Gather all lines in the entries that include the word "finite".
━━ DATASET RECORDS
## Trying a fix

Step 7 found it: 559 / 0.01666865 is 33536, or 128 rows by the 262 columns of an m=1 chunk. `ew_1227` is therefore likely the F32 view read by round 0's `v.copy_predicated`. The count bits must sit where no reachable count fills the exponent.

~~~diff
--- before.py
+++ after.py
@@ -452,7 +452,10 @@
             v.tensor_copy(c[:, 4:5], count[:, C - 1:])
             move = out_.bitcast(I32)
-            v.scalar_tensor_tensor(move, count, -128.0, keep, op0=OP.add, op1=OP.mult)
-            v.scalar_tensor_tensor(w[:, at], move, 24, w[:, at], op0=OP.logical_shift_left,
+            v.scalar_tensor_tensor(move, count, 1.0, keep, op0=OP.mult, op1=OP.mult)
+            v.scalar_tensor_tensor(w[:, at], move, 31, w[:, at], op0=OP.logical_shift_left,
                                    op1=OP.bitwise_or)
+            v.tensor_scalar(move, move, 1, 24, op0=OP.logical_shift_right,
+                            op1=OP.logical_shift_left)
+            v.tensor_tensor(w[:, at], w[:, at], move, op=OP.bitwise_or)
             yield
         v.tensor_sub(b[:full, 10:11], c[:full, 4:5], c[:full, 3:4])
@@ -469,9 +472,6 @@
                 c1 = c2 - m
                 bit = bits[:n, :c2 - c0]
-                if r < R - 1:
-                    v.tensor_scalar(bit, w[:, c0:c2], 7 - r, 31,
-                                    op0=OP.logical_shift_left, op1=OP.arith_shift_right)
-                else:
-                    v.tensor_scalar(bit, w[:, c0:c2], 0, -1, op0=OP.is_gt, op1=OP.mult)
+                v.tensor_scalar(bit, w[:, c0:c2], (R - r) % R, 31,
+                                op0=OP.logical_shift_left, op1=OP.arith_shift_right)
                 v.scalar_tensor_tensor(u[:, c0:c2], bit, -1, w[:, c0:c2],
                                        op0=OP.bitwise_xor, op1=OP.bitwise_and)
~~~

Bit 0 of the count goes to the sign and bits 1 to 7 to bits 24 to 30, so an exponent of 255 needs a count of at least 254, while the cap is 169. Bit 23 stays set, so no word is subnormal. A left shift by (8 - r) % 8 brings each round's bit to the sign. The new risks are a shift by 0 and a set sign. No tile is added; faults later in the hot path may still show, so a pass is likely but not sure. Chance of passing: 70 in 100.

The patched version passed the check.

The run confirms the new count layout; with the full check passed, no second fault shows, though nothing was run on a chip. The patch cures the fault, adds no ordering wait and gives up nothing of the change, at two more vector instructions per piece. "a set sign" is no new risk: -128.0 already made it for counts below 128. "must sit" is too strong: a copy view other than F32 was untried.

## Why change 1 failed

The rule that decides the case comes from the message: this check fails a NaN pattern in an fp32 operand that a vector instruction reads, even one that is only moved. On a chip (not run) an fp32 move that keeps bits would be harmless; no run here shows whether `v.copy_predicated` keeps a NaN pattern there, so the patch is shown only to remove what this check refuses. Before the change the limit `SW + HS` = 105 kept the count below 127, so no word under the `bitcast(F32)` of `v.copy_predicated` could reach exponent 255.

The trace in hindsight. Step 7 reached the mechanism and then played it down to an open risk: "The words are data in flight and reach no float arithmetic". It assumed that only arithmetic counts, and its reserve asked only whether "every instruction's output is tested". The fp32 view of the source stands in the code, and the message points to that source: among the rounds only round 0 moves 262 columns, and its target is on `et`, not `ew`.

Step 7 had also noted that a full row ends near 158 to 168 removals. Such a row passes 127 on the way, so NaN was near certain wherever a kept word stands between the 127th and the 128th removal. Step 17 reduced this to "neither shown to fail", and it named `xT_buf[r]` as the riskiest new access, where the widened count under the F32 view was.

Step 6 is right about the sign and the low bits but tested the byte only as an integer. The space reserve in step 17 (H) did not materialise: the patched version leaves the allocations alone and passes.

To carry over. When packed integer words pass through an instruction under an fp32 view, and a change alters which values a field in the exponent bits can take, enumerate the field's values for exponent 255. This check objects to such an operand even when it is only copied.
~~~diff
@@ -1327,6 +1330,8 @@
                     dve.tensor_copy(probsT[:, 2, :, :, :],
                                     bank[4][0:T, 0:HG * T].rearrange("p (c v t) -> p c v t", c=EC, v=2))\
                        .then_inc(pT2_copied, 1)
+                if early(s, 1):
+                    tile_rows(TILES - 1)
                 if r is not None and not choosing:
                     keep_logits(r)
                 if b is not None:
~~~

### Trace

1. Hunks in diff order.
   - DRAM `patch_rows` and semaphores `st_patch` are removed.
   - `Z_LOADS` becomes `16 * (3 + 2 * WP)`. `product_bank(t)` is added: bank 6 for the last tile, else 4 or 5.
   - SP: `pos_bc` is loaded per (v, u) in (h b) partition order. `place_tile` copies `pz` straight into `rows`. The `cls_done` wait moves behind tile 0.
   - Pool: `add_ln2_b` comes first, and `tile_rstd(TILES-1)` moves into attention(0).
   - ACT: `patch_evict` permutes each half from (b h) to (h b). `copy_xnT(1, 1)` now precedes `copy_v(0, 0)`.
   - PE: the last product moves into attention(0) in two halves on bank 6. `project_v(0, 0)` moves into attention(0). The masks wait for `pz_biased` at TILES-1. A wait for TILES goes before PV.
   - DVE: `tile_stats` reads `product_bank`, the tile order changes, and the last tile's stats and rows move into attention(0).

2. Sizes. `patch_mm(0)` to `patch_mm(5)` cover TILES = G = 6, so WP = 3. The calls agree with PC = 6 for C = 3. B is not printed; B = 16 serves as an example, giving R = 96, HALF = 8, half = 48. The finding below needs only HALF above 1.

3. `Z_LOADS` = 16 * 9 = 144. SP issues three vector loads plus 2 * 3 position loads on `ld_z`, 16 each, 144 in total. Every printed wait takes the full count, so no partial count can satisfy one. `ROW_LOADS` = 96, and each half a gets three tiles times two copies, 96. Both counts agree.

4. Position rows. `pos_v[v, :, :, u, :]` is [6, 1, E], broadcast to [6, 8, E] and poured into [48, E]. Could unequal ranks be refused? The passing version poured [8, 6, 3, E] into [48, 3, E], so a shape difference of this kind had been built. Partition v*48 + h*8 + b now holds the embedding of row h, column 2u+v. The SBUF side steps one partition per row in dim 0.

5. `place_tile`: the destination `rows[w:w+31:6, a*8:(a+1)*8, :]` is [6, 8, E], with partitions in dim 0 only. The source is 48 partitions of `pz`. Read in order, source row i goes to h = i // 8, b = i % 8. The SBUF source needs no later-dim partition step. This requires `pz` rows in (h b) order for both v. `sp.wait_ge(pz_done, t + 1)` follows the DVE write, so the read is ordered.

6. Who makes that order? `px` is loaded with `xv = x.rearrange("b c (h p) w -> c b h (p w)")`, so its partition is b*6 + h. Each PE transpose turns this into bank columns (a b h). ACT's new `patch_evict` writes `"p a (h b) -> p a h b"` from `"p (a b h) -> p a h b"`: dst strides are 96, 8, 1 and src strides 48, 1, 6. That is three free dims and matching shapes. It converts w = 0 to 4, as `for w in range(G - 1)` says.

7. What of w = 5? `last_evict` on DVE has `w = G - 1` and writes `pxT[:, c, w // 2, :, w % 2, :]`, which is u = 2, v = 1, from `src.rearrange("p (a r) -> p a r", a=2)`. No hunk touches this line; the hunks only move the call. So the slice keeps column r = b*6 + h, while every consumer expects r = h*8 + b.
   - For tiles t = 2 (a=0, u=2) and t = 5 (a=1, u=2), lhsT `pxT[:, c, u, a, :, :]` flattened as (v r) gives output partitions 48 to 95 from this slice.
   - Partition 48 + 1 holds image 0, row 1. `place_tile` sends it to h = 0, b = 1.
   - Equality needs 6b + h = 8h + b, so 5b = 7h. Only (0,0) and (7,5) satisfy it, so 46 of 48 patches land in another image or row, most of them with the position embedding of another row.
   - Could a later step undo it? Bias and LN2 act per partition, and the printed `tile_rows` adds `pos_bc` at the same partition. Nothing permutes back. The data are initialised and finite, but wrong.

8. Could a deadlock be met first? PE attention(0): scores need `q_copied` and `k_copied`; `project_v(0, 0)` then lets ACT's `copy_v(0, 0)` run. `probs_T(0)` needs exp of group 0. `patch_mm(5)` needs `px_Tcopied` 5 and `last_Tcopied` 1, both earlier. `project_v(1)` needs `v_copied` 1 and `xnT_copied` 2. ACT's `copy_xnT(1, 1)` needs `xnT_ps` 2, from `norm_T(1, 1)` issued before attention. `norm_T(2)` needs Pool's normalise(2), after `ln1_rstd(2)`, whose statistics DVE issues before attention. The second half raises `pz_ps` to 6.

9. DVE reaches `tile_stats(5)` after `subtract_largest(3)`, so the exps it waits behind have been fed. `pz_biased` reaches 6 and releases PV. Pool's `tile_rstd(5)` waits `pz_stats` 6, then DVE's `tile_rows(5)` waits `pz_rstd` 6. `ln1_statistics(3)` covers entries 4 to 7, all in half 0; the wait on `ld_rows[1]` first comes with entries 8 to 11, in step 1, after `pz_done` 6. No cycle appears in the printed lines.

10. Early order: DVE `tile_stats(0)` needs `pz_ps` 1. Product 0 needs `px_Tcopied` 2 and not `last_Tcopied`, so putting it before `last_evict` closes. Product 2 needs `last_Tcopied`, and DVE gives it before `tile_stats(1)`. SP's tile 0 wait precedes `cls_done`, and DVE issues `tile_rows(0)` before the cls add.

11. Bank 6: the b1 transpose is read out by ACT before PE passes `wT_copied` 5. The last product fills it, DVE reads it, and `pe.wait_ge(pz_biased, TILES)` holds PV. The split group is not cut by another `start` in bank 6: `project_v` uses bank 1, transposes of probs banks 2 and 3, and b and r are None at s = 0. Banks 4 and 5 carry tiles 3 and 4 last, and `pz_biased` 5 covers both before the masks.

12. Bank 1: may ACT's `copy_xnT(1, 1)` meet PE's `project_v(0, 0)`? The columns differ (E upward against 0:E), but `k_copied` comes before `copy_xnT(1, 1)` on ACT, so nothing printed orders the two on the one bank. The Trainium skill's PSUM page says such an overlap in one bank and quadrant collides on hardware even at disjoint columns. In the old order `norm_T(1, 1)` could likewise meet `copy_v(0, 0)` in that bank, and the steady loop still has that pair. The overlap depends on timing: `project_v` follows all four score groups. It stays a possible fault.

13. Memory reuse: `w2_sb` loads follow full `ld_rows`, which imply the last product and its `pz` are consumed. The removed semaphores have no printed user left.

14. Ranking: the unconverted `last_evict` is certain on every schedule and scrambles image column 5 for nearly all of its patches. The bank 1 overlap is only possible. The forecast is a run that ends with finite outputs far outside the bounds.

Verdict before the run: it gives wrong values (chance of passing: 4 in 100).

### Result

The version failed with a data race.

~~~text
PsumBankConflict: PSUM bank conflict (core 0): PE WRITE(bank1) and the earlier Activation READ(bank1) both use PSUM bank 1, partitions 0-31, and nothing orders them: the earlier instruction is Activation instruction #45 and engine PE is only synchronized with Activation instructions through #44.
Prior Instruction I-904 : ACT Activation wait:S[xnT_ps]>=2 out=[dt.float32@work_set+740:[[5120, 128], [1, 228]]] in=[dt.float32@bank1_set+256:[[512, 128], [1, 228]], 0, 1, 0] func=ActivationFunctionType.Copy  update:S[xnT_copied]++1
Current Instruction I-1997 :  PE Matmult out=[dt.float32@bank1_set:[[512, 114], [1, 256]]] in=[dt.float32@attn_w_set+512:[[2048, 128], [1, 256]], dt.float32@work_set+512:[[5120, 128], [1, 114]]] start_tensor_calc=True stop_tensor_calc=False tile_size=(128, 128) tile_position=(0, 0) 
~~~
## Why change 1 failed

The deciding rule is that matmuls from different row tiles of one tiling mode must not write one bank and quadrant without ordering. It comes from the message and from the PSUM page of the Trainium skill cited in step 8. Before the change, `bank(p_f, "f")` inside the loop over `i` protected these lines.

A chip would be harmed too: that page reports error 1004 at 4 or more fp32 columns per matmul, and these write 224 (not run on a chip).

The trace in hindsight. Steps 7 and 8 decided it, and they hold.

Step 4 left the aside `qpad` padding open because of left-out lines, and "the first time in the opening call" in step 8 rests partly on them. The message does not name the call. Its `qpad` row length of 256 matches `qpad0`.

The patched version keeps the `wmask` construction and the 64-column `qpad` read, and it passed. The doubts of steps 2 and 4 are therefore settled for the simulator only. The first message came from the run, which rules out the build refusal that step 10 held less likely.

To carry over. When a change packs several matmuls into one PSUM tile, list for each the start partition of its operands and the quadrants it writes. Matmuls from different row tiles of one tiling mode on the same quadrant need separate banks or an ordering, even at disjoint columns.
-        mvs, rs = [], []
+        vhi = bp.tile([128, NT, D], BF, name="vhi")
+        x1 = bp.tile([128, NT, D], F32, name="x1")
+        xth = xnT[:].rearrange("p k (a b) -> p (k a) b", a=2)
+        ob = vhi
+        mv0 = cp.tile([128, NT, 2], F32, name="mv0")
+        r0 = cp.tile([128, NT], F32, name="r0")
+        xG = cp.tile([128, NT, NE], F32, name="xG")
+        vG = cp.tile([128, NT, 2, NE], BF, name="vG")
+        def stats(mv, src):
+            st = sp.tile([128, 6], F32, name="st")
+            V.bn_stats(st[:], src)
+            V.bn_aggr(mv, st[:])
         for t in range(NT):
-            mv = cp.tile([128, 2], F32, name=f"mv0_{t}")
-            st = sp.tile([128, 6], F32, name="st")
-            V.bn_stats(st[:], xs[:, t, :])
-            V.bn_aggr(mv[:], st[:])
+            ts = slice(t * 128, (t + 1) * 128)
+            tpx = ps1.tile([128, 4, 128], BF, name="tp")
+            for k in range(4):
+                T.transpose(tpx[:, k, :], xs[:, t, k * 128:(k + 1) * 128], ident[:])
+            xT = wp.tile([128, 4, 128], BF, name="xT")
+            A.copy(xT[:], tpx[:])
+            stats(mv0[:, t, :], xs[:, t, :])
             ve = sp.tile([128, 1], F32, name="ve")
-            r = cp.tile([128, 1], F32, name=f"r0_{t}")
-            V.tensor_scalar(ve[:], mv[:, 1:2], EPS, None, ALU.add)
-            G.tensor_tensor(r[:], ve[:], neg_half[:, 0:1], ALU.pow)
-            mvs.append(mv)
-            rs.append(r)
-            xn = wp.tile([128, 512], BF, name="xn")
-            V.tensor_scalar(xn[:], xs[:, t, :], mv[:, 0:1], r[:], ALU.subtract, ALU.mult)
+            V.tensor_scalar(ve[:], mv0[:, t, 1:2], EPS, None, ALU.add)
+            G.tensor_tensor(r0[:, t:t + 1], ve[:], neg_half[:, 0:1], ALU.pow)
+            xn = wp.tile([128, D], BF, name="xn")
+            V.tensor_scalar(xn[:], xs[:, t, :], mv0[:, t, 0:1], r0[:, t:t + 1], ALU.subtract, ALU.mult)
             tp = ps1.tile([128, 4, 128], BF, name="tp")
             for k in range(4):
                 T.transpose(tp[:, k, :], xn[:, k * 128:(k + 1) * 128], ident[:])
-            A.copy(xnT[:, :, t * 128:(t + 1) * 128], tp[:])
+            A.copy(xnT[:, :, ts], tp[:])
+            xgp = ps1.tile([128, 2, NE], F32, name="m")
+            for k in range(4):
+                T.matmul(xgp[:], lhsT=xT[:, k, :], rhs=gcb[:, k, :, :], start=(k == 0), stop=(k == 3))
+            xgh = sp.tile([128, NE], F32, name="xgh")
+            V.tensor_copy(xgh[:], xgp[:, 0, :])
━━━━
§ **EXERCISE RESULT**:
   - Could a later step undo it? Bias and LN2 act per partition, and the printed `tile_rows` adds `pos_bc` at the same partition. Nothing permutes back. The data are initialised and finite, but wrong.
14. Ranking: the unconverted `last_evict` is certain on every schedule and scrambles image column 5 for nearly all of its patches. The bank 1 overlap is only possible. The forecast is a run that ends with finite outputs far outside the bounds.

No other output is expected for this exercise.